**TRY IT**: Go line by line through the records below. Copy whichever lines contain the string "shape".

─── THE DATA

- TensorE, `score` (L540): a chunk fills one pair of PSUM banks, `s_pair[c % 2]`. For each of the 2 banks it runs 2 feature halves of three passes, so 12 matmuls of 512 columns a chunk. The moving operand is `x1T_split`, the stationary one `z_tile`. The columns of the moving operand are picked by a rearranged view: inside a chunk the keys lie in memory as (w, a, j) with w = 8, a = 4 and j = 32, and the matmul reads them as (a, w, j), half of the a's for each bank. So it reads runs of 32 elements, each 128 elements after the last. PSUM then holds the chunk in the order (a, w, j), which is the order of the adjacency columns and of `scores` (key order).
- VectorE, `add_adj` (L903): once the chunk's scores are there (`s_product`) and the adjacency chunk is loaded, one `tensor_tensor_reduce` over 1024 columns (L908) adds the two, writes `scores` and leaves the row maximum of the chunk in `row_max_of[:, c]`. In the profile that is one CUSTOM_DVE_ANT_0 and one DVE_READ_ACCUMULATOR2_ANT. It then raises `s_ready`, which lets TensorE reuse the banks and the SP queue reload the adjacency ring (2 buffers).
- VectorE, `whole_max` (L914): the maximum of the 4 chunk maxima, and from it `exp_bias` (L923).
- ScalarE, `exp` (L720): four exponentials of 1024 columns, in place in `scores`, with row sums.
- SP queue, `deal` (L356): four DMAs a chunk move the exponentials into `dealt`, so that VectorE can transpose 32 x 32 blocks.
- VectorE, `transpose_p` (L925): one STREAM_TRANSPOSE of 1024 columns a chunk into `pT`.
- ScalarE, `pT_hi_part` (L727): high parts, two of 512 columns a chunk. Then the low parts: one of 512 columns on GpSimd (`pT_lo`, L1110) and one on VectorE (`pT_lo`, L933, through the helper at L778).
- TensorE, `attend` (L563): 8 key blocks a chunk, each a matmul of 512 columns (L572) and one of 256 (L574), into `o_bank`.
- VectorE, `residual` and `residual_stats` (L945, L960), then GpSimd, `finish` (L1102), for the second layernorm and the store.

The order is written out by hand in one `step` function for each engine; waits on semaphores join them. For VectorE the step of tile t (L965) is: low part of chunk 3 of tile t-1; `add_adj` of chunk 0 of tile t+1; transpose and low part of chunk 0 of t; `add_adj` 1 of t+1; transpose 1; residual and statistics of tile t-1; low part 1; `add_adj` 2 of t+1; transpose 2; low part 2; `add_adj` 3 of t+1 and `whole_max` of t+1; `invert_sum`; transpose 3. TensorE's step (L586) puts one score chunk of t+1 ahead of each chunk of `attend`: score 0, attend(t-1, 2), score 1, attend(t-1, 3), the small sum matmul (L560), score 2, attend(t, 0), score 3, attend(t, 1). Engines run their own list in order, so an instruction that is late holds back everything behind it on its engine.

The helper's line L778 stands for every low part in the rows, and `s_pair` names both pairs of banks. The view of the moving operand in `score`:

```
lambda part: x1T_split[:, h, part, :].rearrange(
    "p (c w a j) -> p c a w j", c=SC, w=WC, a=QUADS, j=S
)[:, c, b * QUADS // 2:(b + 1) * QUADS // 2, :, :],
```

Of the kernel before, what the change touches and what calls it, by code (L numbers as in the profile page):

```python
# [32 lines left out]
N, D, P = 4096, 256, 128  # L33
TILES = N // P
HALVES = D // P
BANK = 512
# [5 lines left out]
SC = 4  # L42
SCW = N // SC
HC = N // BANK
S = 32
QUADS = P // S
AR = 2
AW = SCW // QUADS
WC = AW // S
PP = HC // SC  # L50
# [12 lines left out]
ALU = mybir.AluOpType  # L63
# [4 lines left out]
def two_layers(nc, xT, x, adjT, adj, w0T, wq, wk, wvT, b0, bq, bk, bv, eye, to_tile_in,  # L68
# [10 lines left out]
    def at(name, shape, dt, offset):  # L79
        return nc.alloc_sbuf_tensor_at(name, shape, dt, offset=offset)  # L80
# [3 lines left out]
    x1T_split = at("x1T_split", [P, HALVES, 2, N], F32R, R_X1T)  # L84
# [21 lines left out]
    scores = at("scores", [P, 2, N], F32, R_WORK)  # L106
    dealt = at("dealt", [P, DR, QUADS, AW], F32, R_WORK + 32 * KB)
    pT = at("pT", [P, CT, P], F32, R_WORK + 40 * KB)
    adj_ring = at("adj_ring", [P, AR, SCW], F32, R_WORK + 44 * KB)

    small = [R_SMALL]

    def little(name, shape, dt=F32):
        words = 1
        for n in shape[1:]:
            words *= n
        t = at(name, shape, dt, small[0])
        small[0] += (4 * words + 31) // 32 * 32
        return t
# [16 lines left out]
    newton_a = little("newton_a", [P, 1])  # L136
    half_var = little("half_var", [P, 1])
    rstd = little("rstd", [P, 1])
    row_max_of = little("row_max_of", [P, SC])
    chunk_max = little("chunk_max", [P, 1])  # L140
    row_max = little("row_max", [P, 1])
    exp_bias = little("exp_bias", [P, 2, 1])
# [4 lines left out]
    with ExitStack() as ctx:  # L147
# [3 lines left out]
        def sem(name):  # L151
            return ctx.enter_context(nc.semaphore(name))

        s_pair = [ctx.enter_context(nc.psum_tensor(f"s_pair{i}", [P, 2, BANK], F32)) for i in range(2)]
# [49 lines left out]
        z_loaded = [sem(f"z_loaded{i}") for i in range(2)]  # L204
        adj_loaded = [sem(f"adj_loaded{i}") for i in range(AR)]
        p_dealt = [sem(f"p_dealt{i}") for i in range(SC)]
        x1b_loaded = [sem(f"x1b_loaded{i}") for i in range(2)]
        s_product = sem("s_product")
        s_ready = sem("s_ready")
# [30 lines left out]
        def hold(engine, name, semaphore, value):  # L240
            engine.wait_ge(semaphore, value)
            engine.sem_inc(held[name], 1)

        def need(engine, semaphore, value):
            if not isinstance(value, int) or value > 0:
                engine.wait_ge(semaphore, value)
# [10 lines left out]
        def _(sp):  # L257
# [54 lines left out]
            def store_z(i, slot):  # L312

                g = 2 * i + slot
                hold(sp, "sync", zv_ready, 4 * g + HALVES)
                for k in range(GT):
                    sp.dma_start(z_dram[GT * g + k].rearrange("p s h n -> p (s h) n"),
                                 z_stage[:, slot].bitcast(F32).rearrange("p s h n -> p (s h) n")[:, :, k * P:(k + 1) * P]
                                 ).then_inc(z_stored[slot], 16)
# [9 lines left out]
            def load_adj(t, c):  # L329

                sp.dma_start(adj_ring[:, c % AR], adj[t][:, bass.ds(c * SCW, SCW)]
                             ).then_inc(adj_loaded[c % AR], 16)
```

──────

**RESULT BELOW**:
    def at(name, shape, dt, offset):  # L79
        return nc.alloc_sbuf_tensor_at(name, shape, dt, offset=offset)  # L80
    def little(name, shape, dt=F32):
        for n in shape[1:]:
        t = at(name, shape, dt, small[0])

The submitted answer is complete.